Fed officials acknowledged in their latest forecasts that the U.S. economy had gained steam in 2017 by raising their economic growth forecasts and lowering the expected unemployment rate for the coming years.
“With the rate hike, we see the flowers growing and the sun shining in the United States economy,” said Kash Pashootan, chief executive and chief investment officer at First Avenue Investment Counsel Inc. “A strong U.S. economy spills over into Canada and is positive.”
Canada sends about 75 percent of its exports to the United States.
The U.S. dollar lost ground against a basket of major currencies after the Fed left its interest rate outlook for the coming years unchanged.
Data showing a subdued rise in U.S. core inflation also weighed on the greenback.
The Canadian dollar was trading at C$1.2822 to the greenback, or 77.99 U.S. cents, up 0.3 percent.

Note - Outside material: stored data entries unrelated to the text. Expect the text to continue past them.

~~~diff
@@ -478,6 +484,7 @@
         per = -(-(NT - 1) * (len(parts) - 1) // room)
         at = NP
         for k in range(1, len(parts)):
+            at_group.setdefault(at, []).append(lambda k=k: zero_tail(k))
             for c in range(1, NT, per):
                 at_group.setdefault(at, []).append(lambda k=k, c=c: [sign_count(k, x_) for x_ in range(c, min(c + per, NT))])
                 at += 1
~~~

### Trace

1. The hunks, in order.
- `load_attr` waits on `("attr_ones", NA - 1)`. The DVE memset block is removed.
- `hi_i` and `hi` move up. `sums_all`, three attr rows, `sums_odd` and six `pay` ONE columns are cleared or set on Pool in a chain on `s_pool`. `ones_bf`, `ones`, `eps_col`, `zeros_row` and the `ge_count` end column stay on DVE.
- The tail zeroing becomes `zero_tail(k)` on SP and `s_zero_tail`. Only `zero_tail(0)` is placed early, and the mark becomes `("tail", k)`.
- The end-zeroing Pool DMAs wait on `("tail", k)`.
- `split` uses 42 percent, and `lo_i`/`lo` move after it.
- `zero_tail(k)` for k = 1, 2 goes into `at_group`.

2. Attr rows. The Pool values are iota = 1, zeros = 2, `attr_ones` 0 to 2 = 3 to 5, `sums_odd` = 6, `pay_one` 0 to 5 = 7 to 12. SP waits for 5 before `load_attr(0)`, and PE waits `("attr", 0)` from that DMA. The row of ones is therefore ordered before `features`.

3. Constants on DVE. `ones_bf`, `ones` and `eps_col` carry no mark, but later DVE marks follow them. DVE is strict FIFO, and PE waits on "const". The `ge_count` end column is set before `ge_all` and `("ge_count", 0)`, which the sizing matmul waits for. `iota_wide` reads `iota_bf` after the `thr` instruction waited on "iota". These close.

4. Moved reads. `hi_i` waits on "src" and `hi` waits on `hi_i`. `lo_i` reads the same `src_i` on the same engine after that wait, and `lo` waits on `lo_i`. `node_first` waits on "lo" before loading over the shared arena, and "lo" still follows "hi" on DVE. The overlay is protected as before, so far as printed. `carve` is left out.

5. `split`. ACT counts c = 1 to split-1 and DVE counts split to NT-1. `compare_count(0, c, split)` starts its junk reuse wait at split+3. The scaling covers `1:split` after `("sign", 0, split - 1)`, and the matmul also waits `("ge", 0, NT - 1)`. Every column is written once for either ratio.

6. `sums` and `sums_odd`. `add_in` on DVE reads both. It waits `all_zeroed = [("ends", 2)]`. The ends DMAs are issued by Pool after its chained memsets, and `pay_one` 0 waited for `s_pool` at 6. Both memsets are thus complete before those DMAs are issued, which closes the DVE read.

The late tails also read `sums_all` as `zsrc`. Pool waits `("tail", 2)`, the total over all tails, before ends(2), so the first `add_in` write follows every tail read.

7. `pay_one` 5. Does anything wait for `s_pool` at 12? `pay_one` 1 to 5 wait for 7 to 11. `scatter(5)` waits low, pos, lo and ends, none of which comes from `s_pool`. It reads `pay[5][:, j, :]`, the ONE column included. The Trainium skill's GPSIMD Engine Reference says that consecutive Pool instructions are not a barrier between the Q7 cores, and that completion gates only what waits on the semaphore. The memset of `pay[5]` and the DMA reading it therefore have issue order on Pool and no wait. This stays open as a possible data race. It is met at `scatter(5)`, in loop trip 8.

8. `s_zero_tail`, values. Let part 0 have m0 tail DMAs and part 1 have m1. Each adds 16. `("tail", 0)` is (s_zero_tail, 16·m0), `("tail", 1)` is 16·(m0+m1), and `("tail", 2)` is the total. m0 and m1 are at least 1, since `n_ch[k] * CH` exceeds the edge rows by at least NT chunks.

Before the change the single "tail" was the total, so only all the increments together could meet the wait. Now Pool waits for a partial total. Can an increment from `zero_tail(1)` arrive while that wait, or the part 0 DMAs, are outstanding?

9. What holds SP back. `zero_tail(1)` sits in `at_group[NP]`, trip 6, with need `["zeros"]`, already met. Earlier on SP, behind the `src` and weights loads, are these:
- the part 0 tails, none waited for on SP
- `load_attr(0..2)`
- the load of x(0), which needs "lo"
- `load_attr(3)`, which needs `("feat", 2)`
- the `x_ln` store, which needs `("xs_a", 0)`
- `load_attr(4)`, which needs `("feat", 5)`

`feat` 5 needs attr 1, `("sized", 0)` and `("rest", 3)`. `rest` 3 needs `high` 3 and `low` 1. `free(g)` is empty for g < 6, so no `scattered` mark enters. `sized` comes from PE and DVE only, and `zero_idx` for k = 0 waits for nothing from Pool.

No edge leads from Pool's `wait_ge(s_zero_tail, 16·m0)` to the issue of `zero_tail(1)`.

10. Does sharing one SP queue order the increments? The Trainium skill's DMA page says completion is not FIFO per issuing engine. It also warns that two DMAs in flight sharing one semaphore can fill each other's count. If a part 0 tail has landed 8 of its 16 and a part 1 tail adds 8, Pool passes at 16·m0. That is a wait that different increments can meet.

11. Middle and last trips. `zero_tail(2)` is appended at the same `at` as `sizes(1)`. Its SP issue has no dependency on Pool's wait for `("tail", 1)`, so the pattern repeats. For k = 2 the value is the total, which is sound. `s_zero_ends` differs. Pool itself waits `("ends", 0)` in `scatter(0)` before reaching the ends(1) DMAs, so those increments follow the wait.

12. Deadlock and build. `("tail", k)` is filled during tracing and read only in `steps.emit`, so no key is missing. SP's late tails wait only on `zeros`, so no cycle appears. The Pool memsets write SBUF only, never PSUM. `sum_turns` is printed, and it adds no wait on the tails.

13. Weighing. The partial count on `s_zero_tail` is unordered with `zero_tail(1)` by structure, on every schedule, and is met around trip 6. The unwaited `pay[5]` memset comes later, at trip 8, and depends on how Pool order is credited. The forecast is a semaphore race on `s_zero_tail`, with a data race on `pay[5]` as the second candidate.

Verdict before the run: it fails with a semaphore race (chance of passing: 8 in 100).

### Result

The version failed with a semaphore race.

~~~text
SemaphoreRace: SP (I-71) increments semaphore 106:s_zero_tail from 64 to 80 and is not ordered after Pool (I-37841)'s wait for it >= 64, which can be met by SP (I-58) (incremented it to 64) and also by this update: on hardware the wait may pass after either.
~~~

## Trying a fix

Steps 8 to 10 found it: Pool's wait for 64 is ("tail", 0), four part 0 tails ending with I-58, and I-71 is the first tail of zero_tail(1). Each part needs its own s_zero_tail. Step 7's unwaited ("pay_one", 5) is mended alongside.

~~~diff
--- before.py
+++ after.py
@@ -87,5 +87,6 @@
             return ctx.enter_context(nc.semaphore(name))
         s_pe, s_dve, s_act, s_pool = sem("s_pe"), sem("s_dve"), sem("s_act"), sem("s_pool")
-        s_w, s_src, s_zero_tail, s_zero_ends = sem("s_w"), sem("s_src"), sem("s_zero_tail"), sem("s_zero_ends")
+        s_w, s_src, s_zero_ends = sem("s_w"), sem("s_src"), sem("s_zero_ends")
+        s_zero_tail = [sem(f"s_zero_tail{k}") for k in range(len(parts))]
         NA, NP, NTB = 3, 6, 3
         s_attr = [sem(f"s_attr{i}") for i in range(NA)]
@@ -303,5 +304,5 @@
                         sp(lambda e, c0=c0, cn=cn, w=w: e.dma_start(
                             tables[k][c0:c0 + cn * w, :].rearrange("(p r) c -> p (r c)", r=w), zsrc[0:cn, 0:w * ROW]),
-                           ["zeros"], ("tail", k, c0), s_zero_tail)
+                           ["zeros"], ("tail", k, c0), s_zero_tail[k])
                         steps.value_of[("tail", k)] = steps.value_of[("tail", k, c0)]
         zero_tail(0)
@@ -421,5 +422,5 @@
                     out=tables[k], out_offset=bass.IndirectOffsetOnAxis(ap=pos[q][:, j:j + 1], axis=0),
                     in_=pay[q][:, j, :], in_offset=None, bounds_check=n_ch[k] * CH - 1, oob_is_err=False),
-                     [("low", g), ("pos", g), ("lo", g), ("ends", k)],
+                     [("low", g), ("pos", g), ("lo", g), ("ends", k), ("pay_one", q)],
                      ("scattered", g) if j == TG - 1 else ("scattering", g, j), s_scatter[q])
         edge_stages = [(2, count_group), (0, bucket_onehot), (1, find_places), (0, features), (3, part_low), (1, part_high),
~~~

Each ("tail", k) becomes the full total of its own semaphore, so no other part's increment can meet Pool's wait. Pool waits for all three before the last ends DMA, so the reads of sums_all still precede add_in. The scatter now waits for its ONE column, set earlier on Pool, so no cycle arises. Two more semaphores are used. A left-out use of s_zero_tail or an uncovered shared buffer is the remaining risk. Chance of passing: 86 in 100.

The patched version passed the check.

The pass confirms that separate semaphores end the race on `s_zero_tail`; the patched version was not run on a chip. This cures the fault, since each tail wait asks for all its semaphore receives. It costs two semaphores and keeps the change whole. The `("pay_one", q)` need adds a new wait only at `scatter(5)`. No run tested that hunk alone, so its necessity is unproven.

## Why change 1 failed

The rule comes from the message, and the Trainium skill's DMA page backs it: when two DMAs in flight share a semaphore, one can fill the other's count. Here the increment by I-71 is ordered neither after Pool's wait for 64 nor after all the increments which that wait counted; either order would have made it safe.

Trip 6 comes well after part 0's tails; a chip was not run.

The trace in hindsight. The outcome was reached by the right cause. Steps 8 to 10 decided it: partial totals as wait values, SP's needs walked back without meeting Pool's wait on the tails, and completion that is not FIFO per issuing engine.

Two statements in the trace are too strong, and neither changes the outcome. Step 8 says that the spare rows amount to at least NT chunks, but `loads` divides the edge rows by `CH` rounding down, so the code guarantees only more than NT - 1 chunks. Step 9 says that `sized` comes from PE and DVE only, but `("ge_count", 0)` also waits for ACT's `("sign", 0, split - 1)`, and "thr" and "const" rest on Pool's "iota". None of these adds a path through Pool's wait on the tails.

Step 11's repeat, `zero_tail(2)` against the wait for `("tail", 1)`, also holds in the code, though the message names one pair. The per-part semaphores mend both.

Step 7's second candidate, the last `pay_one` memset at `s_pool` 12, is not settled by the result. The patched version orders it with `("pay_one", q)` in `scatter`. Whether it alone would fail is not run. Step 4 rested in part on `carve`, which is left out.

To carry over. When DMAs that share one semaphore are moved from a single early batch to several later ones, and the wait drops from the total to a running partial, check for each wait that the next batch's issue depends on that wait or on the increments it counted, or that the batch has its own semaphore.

The currency’s weakest level of the session was C$1.2882, while it touched its strongest at C$1.2792.
The loonie gained despite a drop in the price of oil, one of Canada’s major exports.
U.S. crude futures CLc1 settled nearly 1 percent lower at $56.60 a barrel as a larger-than-forecast rise in gasoline inventories offset a slump in U.S. crude stockpiles.
The loonie touched its weakest since Dec. 1 at C$1.2893. It had been pressured by the Bank of Canada’s dovish tone last week after it held its benchmark interest rate steady at 1 percent.
Bank of Canada Governor Stephen Poloz was due to discuss three things that keep him awake at night in a speech.
Data showed Canadian home prices fell again in November, the third straight monthly decline and the largest drop for the month outside of a recession.
Canadian government bond prices were higher across the yield curve in sympathy with U.S. Treasuries. The two-year CA2YT=RR rose 3 Canadian cents to yield 1.504 percent and the 10-year CA10YT=RR gained 19 Canadian cents to yield 1.843 percent.
The gap between the 10-year yield and its U.S. equivalent narrowed by 3.5 basis points to a spread of -50.2 basis points.
The spread had touched its widest since July at -53.7 basis points.